Estas batallas se podrían ahorrar si es que se decide coger el cristal con la otra mano y darle la vuelta para observarlo de manera en que se sumen posibles y se resten imposibles.

Para esto, es preciso transformar la actitud mental con la que se llega al encuentro con un cliente, y eliminar todos los prejuicios que de antemano se han construido en nuestra mente como una piedra difícil de romper.


1.      El cliente no es el enemigo. No te la agarres con él. Sedúcelo, persuádelo, que se enamore de ti con tu paciencia y atención.

2.      La relación con un cliente no es una lucha de poder en la que uno de los dos tiene que ganar. No es una competencia para ver quién es el mejor, es un trabajo en equipo.

3.      Escucha y pregunta todo lo que puedas. Es la mejor manera de acercarse a lo que realmente quiere y necesita. Luego de eso preséntale tu propuesta inicial. (No te molestes si no se convence al primer intento)

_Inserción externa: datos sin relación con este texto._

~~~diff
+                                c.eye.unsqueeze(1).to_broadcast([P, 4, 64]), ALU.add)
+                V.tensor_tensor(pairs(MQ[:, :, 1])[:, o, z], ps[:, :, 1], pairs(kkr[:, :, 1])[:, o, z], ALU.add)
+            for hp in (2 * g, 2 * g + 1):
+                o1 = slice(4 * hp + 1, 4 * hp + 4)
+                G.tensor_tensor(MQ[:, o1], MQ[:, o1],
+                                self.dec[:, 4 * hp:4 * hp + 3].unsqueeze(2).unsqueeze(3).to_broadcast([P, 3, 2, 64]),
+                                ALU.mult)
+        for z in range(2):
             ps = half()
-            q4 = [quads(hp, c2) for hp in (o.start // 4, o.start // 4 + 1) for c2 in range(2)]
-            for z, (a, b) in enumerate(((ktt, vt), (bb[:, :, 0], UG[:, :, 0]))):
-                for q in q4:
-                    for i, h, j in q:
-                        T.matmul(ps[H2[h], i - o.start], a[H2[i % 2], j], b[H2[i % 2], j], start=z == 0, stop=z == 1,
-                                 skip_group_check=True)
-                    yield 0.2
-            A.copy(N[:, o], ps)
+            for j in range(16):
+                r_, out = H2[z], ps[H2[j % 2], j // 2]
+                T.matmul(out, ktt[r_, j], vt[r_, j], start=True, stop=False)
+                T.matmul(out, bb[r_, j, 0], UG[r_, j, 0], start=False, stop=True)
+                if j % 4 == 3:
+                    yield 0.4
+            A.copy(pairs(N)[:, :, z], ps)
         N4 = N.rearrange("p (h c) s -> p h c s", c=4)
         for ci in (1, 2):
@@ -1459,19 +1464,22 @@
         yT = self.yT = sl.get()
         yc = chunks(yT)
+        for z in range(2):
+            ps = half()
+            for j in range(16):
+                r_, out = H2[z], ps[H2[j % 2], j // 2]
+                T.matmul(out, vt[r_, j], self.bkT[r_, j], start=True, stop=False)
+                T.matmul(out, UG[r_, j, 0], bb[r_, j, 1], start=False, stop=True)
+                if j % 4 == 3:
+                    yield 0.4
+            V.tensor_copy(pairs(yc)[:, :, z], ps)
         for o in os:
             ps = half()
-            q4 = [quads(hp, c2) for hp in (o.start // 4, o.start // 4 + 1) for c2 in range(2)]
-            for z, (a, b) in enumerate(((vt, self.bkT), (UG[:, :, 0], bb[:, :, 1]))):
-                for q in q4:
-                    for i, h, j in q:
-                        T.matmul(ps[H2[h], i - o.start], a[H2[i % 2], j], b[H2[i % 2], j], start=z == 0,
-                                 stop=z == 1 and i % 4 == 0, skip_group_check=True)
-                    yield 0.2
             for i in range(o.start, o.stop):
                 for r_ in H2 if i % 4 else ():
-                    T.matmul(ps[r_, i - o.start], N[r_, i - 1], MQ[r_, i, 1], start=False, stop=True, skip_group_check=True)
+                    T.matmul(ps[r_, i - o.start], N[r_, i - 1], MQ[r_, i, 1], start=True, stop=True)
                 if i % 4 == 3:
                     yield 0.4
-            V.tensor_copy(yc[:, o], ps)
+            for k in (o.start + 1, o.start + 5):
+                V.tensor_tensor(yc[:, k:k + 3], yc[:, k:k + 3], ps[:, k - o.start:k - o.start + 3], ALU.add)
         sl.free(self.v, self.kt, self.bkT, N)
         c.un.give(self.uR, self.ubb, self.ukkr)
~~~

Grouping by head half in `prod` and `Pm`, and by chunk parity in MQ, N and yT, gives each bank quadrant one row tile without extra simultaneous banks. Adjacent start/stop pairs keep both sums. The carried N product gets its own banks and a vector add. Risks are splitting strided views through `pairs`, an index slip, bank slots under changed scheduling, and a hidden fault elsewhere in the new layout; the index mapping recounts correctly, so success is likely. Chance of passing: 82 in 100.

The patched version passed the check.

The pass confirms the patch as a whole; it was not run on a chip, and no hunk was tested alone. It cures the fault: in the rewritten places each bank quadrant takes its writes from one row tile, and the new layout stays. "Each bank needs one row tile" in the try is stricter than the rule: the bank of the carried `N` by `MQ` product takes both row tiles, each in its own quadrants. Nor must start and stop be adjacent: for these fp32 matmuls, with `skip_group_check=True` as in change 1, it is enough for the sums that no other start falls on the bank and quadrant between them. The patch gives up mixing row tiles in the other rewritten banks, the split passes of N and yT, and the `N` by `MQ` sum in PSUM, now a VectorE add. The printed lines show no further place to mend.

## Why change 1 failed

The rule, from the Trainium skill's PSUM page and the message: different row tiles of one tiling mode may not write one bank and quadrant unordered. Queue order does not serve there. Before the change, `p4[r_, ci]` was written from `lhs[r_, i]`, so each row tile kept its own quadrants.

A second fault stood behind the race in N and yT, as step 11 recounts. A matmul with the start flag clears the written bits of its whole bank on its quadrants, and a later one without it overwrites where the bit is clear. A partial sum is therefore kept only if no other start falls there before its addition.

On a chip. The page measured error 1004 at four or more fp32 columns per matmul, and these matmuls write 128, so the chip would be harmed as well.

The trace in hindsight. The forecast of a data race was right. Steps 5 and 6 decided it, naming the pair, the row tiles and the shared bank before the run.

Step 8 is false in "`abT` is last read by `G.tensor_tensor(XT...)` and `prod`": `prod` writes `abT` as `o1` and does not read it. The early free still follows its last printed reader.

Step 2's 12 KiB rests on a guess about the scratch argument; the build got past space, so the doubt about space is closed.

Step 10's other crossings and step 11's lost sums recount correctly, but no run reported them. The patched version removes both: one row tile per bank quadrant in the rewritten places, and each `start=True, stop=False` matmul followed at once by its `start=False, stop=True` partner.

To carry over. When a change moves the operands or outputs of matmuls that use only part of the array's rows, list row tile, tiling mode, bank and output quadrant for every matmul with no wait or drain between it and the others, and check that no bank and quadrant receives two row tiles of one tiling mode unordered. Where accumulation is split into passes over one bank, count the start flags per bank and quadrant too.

4.      Date el tiempo necesario para explicarle detenidamente en qué consisten los procesos, cuales son las razones y el porqué de cada cosa. La claridad desde el inicio es fundamental en la relación.

5.      Déjalo aportar ideas. El cliente forma parte del proyecto. Si sus ideas no son posibles o no son adecuadas para el proyecto, explícale porqué no lo son y busca alternativas de participación y aporte conjunto.

Y por último, relájate. Si luego de haber llevado a cabo las acciones de la lista que te acabo de mencionar, no se ha generado una conexión natural, entonces mejor desiste del proyecto. No hay nada más terrible que trabajar con alguien que no quiere y no puede trabajar contigo.